Here is the exact set of commands (in order - including the same as in the previous message just to clarify things a little bit):
qiime tools import --type EMPPairedEndSequences --input-path /project/reads/ --output-path emp-paired-end-sequences.qza

qiime demux emp-paired --i-seqs emp-paired-end-sequences.qza --m-barcodes-file Ch1_Short_Metadata.txt --m-barcodes-column BarcodeSequence --o-per-sample-sequences demux_short.qza

qiime dada2 denoise-paired --i-demultiplexed-seqs demux_short.qza --p-trim-left-f 0 --p-trunc-len-f 240 --p-trim-left-r 0 --p-trunc-len-r 240 --p-chimera-method consensus --o-representative-sequences rep-seqs-short.qza --o-table table-short.qza --p-n-threads 16 --o-denoising-stats denoising-stats-dada2-short.qza

qiime feature-table summarize --i-table table-short.qza --o-visualization table-short.qzv --m-sample-metadata-file Ch1_Short_Metadata.txt

qiime feature-classifier classify-sklearn --i-classifier /project/Qiime/silva-132-99-nb-classifier.qza --i-reads rep-seqs-short.qza --o-classification taxonomy.short.silva.qza

qiime tools export taxonomy.short.silva.qza --output-dir short_feature_taxonomy_out

qiime feature-table tabulate-seqs --i-data rep-seqs-short.qza --o-visualization rep-seqs-short.qzv

qiime tools export rep-seqs-short.qzv --output-dir short_tabulate_output

So the features can be found in these files: table-short.qzv and the taxonomy file produced by exporting this file taxonomy.short.silva.qza. They cannot be found in rep-seqs-short.qzv or the .fasta file produced by exporting the rep-seqs-short.qzv file.

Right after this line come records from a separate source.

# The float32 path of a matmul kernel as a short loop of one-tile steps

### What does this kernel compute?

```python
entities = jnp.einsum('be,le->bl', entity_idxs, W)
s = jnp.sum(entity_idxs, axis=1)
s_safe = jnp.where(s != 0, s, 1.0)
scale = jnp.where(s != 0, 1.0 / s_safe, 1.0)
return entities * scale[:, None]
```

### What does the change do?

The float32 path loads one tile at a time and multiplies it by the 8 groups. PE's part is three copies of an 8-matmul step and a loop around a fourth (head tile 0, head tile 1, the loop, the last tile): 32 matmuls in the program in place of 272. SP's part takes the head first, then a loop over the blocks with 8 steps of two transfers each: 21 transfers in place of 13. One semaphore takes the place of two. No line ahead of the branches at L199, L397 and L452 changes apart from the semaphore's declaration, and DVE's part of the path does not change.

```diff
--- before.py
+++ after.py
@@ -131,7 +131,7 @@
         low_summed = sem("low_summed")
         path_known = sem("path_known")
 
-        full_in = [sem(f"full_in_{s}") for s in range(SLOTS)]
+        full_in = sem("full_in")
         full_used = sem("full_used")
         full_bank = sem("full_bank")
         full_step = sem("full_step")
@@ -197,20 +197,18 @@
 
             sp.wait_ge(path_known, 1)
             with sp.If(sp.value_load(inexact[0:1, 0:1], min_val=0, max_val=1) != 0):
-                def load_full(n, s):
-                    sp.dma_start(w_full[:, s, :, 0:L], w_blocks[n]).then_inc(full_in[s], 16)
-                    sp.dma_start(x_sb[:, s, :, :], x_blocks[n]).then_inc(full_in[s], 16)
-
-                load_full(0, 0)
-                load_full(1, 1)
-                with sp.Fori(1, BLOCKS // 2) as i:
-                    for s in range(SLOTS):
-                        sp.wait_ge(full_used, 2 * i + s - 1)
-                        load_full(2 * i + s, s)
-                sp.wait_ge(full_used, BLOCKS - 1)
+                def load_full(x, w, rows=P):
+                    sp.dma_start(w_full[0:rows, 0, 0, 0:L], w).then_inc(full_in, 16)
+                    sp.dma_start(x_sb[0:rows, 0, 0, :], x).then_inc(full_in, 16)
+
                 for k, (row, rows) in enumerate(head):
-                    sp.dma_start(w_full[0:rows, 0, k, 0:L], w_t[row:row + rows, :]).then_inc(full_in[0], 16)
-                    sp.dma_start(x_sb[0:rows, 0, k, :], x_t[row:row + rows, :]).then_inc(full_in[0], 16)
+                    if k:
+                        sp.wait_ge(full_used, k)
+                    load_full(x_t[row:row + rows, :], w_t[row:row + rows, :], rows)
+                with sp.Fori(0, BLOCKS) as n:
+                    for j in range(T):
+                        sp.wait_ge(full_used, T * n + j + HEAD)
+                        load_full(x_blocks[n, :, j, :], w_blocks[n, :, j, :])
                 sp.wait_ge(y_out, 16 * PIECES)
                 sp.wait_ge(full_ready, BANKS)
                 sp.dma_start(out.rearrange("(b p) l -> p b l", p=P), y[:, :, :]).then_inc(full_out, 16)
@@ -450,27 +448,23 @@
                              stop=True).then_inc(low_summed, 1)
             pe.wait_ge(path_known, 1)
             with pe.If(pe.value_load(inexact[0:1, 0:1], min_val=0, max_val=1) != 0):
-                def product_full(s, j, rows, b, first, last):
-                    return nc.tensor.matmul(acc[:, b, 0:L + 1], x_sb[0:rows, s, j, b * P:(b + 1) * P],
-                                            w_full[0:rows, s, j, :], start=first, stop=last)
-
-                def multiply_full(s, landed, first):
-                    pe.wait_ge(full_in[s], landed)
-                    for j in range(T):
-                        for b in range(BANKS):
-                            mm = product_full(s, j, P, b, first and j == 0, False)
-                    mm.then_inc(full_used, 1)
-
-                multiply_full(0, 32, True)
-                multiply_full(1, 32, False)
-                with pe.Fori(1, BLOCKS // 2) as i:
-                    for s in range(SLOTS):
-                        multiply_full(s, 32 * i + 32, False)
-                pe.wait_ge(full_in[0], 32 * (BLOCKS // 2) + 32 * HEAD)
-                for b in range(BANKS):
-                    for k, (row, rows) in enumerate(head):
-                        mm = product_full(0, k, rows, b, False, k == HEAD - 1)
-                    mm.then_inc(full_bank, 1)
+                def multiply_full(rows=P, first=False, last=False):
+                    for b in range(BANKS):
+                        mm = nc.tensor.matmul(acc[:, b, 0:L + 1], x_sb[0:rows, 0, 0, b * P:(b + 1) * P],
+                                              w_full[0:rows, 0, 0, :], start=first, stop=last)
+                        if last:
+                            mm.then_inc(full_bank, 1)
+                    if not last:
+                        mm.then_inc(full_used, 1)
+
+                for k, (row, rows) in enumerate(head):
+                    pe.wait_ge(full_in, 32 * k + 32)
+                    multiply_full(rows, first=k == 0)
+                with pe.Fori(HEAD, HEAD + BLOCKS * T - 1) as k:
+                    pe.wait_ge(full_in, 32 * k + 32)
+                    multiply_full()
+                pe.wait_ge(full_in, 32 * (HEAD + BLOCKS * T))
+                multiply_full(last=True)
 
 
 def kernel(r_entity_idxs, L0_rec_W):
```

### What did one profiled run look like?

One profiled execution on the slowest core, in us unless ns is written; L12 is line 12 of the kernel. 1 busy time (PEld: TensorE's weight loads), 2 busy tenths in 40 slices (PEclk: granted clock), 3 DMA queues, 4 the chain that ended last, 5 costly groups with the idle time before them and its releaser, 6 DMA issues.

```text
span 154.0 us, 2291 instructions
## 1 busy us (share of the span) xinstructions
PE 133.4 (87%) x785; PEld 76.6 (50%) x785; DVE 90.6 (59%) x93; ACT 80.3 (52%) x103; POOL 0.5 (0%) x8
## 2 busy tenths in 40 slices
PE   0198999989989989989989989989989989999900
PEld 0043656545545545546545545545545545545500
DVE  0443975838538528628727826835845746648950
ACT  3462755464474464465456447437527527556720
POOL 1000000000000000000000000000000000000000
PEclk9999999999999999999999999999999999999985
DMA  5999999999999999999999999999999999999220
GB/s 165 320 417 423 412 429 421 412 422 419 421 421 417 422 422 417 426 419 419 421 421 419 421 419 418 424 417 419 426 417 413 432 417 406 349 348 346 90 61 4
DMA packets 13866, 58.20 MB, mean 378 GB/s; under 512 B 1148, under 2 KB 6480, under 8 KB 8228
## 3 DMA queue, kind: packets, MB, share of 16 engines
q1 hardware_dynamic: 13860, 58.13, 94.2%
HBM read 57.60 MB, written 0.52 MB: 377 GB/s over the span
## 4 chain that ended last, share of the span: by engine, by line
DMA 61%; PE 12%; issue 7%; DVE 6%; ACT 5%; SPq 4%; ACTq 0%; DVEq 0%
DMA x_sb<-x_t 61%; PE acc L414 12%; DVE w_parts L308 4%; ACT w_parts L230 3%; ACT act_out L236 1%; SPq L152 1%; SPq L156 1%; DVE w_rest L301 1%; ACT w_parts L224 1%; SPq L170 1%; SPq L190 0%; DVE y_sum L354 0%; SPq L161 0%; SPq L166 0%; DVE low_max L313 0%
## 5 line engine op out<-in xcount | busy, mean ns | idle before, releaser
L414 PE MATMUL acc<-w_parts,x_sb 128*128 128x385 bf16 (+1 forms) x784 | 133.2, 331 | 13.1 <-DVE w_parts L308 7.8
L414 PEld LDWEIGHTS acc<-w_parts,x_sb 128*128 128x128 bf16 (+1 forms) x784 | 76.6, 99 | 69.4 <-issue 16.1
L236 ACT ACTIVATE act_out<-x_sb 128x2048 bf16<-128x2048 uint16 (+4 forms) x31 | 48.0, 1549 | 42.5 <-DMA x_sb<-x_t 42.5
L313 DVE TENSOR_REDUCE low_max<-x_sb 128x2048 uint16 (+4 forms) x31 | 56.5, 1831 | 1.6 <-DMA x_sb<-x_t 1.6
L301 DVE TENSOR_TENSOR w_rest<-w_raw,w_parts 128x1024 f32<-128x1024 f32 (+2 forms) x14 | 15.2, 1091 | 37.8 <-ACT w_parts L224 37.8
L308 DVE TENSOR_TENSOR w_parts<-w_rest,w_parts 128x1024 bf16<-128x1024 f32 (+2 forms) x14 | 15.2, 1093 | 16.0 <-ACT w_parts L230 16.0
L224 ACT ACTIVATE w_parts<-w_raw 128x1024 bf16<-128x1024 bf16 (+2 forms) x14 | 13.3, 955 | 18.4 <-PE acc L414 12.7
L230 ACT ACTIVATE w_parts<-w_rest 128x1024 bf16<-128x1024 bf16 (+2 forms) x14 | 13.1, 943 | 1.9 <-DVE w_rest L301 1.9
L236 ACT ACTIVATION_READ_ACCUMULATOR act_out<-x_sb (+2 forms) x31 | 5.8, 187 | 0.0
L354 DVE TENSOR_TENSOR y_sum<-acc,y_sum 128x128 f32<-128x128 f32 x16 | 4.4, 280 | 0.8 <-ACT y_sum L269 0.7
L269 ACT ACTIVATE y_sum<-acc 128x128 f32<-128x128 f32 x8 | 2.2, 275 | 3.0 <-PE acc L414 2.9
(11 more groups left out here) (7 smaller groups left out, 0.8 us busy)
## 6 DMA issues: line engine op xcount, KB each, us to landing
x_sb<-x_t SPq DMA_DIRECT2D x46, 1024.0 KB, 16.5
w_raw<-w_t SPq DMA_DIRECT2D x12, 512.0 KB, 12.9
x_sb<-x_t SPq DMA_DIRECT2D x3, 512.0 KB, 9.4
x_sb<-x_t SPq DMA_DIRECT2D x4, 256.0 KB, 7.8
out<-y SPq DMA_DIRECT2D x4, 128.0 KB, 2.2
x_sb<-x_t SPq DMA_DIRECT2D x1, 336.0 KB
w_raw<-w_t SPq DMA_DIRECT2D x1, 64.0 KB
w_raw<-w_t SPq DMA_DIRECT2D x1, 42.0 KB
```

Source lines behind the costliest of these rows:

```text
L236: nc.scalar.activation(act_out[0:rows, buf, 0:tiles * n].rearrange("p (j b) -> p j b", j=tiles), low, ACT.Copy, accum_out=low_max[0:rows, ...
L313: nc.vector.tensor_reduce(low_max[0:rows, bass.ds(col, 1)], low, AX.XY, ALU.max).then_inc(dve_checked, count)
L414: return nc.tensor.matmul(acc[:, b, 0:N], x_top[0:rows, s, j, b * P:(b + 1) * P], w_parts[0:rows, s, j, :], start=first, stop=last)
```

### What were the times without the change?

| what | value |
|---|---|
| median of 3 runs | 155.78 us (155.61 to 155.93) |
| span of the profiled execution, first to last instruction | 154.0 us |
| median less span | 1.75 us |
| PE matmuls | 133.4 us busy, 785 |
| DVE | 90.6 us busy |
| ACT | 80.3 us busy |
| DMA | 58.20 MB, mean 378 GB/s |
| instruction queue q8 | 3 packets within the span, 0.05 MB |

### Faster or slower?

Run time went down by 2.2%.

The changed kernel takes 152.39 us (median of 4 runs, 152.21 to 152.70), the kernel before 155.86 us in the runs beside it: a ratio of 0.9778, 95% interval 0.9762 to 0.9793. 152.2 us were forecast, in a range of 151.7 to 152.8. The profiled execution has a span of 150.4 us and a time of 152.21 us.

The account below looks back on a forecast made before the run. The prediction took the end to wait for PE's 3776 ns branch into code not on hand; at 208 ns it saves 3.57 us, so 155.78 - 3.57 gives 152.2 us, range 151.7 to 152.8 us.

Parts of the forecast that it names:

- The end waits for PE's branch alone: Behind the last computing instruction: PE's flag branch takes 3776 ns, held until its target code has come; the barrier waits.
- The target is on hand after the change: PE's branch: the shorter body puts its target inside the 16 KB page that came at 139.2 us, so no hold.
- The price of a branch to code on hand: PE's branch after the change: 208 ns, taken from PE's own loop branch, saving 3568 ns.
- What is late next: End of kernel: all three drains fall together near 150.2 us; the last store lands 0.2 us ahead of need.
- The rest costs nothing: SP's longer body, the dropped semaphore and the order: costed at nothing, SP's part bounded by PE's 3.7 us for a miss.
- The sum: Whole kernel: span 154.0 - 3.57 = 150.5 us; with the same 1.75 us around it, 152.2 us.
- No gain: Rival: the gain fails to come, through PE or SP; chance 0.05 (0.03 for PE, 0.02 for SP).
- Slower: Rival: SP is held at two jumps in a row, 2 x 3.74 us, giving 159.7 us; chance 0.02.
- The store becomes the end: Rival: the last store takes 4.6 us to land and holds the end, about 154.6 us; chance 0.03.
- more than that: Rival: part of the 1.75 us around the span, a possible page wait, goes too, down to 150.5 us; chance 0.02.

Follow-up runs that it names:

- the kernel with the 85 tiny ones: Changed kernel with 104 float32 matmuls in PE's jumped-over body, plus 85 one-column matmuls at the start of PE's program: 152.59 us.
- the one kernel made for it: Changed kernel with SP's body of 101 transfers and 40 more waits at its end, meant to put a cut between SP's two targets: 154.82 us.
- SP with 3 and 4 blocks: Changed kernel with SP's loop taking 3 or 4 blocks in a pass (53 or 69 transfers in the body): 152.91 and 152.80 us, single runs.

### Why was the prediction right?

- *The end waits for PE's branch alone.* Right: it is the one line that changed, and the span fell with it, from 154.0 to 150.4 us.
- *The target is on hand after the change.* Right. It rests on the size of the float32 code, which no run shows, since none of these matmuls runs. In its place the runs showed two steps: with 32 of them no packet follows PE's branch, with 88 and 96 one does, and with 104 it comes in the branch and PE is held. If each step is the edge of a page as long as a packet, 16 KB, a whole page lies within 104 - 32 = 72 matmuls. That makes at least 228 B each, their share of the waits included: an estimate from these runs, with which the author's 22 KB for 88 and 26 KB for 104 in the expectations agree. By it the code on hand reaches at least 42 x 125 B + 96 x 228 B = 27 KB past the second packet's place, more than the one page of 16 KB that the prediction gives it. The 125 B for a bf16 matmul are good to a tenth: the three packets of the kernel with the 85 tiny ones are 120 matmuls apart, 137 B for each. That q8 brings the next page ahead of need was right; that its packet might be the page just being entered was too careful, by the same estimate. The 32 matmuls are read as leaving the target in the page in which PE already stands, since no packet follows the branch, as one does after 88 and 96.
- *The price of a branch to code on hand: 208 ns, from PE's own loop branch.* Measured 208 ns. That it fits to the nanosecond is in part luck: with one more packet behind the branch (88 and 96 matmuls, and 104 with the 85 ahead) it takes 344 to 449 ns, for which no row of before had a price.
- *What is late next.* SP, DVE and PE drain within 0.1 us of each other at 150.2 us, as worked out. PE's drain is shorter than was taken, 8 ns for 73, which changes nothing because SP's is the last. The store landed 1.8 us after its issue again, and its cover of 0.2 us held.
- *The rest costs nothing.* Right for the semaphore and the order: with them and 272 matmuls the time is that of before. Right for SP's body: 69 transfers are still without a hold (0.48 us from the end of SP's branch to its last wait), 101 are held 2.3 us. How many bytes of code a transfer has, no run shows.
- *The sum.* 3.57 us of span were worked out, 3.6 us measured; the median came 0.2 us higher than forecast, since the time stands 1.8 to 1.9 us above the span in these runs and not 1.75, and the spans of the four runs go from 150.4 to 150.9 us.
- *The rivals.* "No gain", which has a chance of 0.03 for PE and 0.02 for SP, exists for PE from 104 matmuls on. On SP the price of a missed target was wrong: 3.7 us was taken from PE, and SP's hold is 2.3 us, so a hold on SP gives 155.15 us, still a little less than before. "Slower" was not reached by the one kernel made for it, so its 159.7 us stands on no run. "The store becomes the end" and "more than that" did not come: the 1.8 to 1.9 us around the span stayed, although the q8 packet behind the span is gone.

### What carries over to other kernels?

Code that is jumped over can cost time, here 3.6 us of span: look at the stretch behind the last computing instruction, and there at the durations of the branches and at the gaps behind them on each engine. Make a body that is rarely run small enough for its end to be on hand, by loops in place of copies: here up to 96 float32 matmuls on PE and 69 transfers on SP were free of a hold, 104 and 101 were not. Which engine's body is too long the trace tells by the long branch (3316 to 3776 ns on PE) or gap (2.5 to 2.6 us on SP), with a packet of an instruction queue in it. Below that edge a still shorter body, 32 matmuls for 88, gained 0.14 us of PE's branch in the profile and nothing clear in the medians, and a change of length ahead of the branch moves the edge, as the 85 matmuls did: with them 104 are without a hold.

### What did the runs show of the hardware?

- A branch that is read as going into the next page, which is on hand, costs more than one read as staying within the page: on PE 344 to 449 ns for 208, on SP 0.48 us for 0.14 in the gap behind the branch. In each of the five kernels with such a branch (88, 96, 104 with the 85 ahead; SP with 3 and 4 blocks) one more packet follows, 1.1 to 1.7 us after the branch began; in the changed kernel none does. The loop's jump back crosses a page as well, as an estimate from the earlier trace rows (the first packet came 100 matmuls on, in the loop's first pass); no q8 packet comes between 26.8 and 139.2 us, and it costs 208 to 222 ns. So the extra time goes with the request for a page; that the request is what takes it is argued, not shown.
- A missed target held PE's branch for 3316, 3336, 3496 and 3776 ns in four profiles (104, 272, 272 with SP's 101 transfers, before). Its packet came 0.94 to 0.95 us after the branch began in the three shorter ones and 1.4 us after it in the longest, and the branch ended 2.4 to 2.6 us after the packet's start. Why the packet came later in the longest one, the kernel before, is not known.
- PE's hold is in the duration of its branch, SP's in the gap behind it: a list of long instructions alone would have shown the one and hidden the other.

I hope this clarifies the questions/issue a little bit.

@reige012, at this step it looks like you're exporting a .qzv file:

You should export the rep-seqs-short.qza file instead. Was that a typo in the commands that you shared? If not, could you see if the issue persists if you export rep-seqs-short.qza? If you're still experiencing issues it would be helpful to have your table-short.qza and rep-seqs-short.qza files. Would you be willing to share those so we can try to reproduce the issue you're having?

Hi @gregcaporaso, thanks for following up on this. That wasn't a typo, but I did try exporting just the .qza file instead and I have the same issue. Those few (that I know of) features aren't there, but the others are.

In any case, I've attached the .qza version of both the table and the req-seqs files. Let me know if anything comes up.

Also, in case its helpful. These are the features IDs (that I know of) that are in the table, but not in the rep-seqs: 3491c41b3491b3a9cb78ab9370a70b06, d9a6faa3f2e71a181f364609ae60b60b, c0e9d22af9f7d8131093bce9b3567f04, 1533c97d77541e59164429fba8edc02c, 8e44d6063b90610ef91a03a7bd761804, d256fed1263c92137e17d9dfa86d4d9e.

Thanks so much!
rep-seqs-short.qza (1.6 MB)
table-short.qza (546.4 KB)

Hi @reige012,
From looking at the data provenance I can see that the feature table and sequences that you shared were generated from two different runs of qiime dada2 denoise-paired. In the following two diagrams, look at the execution uuid toward the top right. You can also see that different truncation parameters were used in the two different runs.

An execution uuid (universally unique identifier) is assigned every time you run a command (in this case qiime dada2 denoise-paired), so you can compare those across provenance graphs to confirm that two results were generated from the same run of a command. In this case the uuids differ, so I know that they weren't.

If you're not familiar with viewing QIIME 2 data provenance, you can see the graphs I shared above by loading a .qza or .qzv at QIIME 2 View and then clicking the provenance tab toward the top right of the page. You can load different files there to identify which sequence data was generated from that run of DADA2, and then you should have all of the relevant feature ids.

Let me know if you have other questions. Good luck!

This topic was automatically closed 31 days after the last reply. New replies are no longer allowed.